— The problem —
Copy out each line of the data that contains "unroll".

— Exercise material —
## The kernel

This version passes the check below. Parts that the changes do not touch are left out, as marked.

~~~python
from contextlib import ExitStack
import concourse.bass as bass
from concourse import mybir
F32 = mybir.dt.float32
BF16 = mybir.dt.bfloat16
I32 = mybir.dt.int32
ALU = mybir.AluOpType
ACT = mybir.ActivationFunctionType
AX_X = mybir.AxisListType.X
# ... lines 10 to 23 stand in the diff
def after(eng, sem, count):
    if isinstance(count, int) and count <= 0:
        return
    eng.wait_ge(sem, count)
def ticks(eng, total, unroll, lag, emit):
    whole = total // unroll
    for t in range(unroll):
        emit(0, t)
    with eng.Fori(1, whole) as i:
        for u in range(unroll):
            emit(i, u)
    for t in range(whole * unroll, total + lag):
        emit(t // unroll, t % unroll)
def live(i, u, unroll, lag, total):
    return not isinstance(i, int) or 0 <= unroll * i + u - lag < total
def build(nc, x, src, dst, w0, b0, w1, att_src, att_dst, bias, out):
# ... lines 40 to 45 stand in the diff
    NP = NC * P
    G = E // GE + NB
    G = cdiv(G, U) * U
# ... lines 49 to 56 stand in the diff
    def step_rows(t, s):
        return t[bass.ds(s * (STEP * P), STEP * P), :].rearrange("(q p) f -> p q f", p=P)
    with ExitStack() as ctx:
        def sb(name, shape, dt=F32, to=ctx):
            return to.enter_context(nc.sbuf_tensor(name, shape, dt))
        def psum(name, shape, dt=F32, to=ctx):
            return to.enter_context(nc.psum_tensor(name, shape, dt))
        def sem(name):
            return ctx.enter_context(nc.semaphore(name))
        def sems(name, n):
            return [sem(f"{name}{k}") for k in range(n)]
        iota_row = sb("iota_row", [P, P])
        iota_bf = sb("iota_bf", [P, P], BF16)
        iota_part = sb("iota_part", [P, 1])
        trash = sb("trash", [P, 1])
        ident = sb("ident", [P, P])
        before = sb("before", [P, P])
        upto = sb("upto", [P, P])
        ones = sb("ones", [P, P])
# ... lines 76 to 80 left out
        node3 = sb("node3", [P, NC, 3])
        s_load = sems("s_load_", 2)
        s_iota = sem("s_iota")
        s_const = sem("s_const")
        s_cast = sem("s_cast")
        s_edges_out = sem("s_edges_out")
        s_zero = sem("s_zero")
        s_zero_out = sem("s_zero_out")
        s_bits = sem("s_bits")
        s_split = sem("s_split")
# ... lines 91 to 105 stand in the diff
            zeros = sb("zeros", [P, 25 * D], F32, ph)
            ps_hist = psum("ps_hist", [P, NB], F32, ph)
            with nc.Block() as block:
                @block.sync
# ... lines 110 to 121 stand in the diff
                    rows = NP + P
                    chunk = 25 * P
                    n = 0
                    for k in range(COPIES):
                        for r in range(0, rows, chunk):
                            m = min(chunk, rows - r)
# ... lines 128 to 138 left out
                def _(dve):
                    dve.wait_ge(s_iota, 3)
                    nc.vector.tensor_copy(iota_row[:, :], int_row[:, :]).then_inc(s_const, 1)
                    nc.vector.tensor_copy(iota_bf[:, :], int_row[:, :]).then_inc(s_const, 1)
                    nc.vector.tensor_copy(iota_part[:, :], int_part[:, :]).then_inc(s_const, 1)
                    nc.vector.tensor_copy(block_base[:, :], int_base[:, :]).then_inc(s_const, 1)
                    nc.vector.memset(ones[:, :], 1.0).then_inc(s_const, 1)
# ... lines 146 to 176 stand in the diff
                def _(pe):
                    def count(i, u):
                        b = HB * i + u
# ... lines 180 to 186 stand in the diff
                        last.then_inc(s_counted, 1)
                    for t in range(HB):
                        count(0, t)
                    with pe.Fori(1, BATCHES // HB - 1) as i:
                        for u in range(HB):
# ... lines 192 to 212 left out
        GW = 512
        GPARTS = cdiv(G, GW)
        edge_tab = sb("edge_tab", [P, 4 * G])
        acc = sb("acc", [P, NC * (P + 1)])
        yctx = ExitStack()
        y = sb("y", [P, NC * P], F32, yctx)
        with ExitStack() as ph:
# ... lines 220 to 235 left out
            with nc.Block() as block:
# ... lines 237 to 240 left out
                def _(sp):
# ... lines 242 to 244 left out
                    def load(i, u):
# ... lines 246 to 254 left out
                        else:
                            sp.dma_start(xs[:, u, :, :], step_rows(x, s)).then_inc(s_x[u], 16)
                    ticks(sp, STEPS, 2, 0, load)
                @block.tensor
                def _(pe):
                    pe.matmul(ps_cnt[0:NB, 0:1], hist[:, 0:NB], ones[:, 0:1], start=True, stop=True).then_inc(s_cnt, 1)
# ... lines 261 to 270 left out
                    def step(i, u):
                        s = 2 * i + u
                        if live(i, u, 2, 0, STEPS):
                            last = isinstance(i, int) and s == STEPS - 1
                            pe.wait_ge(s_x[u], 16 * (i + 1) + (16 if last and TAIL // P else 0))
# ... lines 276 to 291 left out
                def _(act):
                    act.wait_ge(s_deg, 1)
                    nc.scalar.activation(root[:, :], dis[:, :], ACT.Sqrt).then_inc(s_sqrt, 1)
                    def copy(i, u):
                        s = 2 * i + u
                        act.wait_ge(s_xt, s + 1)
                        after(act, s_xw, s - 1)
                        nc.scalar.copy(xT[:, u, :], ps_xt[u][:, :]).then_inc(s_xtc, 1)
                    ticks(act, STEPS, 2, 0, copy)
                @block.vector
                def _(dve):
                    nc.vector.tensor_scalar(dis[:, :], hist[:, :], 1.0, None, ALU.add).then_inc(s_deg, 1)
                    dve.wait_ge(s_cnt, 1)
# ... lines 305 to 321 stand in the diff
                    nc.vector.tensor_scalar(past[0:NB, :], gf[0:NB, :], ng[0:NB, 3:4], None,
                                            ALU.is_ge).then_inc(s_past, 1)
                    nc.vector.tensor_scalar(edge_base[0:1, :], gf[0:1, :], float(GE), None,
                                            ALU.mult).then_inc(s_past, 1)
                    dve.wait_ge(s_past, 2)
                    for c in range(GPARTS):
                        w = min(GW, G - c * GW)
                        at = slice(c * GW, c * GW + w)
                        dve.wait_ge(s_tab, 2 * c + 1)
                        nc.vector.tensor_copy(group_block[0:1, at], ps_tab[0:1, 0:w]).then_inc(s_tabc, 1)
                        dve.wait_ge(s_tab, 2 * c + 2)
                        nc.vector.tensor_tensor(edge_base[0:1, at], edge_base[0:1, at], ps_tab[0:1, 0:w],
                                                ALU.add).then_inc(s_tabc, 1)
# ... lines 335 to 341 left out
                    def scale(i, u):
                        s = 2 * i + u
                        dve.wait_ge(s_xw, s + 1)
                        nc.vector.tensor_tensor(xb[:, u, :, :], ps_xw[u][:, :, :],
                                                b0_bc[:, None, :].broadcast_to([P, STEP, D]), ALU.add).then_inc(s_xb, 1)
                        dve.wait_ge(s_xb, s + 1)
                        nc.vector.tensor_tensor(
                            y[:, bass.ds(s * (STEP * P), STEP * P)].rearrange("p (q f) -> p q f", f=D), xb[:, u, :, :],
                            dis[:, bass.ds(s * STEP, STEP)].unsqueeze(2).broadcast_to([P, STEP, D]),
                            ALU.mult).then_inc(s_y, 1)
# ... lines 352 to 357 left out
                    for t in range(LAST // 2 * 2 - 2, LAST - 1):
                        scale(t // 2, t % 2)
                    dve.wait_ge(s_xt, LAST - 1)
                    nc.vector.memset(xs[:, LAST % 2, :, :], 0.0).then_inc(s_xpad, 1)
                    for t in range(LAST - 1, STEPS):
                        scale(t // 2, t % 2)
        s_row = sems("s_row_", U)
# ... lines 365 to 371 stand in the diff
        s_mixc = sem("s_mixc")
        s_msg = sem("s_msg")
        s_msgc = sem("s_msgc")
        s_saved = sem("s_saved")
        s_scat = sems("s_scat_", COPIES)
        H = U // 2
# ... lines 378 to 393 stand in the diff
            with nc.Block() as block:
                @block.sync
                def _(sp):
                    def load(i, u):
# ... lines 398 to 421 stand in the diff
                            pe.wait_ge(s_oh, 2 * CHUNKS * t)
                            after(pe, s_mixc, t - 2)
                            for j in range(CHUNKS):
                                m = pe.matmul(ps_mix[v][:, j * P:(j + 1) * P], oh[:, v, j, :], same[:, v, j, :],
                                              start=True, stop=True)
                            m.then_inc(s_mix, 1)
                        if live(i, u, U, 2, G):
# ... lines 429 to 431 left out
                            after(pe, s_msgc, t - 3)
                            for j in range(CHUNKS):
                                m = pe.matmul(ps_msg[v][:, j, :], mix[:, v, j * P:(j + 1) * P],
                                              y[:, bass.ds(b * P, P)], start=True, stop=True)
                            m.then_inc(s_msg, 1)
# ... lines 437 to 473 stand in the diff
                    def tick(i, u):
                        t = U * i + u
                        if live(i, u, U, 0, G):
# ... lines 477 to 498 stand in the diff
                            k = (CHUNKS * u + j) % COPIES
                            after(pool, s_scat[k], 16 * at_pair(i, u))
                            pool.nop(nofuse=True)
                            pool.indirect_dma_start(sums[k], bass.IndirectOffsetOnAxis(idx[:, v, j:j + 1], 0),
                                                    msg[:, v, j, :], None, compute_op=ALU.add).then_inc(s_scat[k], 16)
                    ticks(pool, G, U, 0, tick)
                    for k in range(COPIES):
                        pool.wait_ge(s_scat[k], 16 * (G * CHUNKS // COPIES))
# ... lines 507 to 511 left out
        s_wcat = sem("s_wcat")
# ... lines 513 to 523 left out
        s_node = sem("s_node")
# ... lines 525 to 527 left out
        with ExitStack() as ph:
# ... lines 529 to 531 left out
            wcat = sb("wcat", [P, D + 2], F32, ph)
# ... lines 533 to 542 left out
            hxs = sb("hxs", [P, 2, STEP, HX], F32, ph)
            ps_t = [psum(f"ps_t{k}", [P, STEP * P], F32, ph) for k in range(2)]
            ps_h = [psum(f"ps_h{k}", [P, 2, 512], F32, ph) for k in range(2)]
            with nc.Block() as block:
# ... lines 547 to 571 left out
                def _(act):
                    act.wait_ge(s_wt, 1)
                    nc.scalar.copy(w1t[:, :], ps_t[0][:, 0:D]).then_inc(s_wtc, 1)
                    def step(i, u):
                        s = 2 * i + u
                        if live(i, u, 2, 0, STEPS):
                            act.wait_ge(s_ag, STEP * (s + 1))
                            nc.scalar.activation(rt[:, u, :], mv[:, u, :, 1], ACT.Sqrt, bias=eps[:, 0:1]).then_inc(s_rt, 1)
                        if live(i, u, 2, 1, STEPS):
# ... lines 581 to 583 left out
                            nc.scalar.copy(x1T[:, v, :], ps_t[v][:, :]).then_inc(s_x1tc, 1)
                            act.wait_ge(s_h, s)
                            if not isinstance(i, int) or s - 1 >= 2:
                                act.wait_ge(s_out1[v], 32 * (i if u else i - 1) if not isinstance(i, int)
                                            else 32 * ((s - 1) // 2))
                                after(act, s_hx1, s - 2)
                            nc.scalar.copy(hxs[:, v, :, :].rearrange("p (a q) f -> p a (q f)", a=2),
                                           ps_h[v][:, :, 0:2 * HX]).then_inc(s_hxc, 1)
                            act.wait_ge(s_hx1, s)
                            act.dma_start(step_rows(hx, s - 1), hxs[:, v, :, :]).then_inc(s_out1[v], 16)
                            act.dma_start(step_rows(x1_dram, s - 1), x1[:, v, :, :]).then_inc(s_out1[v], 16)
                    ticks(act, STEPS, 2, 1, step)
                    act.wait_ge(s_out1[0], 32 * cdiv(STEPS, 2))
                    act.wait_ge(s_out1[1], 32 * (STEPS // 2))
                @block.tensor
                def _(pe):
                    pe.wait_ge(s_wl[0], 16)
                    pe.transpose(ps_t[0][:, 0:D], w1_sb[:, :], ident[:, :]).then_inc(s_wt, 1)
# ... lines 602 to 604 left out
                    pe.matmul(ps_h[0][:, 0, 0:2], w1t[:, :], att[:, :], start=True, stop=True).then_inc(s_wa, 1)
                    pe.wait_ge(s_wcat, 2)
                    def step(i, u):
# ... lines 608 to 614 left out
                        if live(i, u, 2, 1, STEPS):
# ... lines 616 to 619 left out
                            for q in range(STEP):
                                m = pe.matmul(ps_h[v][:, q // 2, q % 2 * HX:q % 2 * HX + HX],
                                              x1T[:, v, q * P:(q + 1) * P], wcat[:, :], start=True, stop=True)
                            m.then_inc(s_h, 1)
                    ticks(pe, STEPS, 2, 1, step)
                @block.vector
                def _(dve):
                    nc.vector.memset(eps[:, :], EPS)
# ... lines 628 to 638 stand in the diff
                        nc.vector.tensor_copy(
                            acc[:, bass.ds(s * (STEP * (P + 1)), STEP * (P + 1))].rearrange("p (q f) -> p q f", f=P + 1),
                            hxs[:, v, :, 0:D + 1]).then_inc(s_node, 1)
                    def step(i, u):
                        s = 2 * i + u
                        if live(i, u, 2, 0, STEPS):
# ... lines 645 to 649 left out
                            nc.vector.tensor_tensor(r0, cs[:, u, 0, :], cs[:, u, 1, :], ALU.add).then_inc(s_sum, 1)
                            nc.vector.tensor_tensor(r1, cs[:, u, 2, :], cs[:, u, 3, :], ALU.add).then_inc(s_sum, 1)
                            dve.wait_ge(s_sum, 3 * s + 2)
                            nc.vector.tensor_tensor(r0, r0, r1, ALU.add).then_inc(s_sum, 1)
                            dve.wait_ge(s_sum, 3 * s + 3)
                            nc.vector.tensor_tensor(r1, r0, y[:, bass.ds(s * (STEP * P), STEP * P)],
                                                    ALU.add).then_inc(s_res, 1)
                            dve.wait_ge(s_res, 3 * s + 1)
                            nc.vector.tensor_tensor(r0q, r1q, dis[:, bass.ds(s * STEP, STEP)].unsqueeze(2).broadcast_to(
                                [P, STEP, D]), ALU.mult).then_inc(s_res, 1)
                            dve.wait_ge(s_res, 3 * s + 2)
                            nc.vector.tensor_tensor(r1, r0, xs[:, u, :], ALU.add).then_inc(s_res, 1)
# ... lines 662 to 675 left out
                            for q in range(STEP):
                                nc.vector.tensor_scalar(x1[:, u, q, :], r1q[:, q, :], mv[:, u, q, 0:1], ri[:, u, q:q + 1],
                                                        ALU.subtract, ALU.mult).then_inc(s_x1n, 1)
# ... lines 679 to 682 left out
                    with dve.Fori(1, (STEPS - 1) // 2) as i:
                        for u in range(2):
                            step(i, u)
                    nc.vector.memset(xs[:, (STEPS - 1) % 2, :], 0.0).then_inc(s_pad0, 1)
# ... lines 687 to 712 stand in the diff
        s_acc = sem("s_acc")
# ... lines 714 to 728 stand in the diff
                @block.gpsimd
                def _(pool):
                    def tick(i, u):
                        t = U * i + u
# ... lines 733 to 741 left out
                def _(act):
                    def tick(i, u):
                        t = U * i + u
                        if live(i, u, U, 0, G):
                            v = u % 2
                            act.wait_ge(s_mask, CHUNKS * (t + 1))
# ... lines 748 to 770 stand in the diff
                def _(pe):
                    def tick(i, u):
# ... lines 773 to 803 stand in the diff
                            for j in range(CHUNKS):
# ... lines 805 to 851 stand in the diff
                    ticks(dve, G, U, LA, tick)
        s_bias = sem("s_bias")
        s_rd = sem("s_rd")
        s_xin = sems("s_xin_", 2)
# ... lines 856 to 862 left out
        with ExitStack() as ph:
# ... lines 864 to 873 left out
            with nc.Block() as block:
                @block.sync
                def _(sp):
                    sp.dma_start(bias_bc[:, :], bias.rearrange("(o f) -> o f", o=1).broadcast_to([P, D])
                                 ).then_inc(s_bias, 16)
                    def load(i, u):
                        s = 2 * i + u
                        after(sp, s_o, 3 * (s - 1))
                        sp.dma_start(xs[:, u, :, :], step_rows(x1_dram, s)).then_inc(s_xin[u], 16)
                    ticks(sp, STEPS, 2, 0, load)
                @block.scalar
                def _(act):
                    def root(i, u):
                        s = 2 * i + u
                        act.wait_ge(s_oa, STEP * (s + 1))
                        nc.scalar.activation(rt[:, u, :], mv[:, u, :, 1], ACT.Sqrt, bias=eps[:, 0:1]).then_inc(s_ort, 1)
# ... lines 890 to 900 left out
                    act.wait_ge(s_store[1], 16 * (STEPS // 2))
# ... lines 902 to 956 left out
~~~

— Answer —
def ticks(eng, total, unroll, lag, emit):
    whole = total // unroll
    for t in range(unroll):
        for u in range(unroll):
    for t in range(whole * unroll, total + lag):
        emit(t // unroll, t % unroll)
def live(i, u, unroll, lag, total):
    return not isinstance(i, int) or 0 <= unroll * i + u - lag < total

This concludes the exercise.